Buttigieg Touring New York Rail Tunnel as $11B Project Looms

Commuters driving through the Holland Tunnel from New Jersey to New York, in this 2012 file photo. (Reuters/Eduardo Munoz/File)

Secretary Transportation Pete Buttigieg was to tour the century-old rail tunnel connecting New York and New Jersey Monday as a long-delayed project to build a new tunnel gains steam.

Buttigieg was scheduled to join Democratic New York Sen. Chuck Schumer and others in the New York and New Jersey Congressional delegation after the tour Monday morning to discuss next steps, including funding for the $11 billion project.

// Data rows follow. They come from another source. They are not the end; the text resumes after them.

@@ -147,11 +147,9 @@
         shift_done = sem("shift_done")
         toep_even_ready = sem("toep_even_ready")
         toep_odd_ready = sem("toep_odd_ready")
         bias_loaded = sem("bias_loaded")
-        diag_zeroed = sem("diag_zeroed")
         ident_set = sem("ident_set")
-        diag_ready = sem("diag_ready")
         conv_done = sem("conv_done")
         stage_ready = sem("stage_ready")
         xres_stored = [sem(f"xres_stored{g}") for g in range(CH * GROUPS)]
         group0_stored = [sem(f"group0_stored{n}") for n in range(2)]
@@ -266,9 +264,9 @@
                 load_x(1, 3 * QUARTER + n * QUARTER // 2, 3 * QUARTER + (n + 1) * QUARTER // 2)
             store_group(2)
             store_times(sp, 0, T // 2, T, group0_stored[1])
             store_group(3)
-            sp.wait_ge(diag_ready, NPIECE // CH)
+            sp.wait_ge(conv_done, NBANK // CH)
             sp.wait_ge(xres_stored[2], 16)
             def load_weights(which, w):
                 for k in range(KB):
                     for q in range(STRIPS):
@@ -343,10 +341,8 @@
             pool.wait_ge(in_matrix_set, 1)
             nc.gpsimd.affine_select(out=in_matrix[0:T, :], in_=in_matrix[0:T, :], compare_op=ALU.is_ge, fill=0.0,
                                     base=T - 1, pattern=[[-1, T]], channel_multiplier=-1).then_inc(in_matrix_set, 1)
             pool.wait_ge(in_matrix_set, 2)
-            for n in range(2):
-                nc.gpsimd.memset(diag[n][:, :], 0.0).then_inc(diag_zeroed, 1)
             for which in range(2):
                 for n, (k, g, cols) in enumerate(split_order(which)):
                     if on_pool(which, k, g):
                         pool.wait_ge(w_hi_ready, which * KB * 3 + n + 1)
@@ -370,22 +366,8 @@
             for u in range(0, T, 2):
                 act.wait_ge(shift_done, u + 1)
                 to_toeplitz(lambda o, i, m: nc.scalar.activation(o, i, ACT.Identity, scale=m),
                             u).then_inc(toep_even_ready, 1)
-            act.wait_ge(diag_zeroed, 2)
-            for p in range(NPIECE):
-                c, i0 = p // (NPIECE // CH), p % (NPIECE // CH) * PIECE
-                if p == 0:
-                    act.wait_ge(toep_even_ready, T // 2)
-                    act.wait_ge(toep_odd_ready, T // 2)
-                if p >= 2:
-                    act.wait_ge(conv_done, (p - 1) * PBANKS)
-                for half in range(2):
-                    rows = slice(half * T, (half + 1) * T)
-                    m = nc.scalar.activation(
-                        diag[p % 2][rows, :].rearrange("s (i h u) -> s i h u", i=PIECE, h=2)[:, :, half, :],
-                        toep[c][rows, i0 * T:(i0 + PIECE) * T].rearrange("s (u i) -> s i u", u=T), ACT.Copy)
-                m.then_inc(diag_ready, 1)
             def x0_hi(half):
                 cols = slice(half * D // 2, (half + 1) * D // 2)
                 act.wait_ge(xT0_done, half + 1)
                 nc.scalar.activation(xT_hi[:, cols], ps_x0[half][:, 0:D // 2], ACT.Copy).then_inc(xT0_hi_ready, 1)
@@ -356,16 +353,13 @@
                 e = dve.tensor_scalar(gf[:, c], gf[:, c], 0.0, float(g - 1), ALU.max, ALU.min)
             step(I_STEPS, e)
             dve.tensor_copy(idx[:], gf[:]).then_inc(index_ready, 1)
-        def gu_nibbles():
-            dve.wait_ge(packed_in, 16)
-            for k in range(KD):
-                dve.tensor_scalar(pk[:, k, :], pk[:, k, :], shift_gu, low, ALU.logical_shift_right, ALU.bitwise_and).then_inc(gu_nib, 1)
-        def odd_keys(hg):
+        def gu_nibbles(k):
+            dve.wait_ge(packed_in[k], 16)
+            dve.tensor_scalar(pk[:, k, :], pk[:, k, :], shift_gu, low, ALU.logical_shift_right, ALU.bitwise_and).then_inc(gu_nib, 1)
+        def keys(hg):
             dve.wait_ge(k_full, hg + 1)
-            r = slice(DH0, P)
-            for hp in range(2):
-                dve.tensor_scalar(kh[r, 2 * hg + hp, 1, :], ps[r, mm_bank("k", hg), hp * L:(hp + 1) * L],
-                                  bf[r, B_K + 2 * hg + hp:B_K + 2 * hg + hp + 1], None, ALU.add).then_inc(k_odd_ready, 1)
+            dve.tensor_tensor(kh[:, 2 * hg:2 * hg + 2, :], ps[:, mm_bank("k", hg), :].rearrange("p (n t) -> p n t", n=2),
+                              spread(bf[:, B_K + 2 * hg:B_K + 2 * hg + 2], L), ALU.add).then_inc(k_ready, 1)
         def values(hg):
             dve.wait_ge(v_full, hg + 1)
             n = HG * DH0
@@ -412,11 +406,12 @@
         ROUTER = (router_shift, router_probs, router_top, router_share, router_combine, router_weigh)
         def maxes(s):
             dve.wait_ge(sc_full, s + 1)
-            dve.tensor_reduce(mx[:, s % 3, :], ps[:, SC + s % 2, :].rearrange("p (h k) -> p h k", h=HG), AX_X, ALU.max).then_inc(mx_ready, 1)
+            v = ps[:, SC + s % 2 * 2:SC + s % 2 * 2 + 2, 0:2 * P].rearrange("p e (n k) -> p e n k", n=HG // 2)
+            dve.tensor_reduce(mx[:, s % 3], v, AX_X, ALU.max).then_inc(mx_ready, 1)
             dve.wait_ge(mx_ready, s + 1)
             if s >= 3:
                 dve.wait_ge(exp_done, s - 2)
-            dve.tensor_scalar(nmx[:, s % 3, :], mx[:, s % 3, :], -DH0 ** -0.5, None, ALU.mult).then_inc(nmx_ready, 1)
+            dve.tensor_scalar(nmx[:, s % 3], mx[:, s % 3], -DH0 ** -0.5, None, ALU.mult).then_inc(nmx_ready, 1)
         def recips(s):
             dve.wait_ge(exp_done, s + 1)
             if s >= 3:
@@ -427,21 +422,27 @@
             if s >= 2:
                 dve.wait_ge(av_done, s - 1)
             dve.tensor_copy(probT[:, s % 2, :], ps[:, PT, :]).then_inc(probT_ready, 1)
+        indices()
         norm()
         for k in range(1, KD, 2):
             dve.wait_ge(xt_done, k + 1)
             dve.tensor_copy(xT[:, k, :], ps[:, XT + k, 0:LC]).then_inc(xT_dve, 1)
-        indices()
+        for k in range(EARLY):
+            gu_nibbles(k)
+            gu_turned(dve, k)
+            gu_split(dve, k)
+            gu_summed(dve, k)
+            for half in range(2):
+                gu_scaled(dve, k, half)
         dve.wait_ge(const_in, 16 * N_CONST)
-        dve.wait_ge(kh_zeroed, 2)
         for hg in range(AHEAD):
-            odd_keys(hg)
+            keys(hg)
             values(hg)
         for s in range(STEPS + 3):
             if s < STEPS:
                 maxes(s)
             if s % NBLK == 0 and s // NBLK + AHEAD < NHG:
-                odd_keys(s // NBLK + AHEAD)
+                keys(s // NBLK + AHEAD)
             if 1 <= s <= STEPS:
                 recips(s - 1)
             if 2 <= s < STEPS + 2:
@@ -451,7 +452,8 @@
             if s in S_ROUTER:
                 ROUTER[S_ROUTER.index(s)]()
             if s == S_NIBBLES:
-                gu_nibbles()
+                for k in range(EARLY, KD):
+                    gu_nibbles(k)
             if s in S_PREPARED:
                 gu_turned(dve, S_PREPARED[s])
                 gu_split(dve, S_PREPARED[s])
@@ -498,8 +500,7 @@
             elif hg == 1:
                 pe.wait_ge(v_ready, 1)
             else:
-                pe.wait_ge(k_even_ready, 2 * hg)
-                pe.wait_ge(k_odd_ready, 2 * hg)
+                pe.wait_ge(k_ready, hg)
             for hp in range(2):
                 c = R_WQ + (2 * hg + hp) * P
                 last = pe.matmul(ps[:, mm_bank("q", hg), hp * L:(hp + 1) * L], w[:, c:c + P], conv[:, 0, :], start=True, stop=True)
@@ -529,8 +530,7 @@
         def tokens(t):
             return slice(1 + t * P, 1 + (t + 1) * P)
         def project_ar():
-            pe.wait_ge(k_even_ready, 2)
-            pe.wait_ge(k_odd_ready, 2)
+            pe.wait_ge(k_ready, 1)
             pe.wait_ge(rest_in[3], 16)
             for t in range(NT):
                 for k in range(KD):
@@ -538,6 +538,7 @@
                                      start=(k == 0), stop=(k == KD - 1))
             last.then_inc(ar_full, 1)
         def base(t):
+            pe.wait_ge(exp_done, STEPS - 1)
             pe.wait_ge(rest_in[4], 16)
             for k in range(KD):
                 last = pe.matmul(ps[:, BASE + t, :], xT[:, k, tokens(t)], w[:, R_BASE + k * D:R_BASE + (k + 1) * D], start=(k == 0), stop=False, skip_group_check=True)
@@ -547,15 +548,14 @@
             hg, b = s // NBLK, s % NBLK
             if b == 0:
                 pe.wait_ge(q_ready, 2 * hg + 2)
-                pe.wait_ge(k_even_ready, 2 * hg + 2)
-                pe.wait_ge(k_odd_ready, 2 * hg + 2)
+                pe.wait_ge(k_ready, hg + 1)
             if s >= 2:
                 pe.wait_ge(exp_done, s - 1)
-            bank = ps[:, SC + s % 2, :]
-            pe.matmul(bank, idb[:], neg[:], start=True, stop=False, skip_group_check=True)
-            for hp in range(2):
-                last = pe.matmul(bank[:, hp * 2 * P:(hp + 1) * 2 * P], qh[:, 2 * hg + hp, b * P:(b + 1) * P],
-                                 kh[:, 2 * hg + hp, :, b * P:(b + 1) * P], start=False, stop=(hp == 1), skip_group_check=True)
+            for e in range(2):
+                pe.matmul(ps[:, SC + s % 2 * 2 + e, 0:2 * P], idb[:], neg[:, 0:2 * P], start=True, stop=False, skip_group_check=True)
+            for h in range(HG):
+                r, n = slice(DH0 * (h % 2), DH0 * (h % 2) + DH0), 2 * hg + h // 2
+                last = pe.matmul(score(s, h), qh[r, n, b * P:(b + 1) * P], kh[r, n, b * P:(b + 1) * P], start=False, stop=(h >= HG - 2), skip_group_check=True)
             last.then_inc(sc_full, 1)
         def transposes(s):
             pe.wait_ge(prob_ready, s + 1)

The federal government gave the tunnel project key environmental approvals last month necessary to secure federal grants. That had been a sticking point during the Trump administration, as Schumer and others had accused Trump of purposely delaying the environmental approval for political reasons, a charge administration officials denied.

The existing tunnel is more than 110 years old and prone to problems and delays due to aging infrastructure. Saltwater intrusion from Superstorm Sandy in 2012 accelerated the tunnel’s deterioration and forced Amtrak, which owns the tunnel, to embark on costly repairs to keep it functioning reliably.

Hundreds of trains and hundreds of thousands of passengers pass through the tunnel per day during normal times, and delays can ripple up and down the East Coast between Boston and Washington, D.C. Once primary construction begins, the tunnel could take as long as six or seven years to complete.

A new tunnel would allow the old tunnel to be overhauled, a process that would take roughly two years, and then returned to use. That could significantly increase rail capacity into and out of New York, though it would require additional tracks at New York’s Penn Station. A plan to expand and overhaul the station is in the early stages.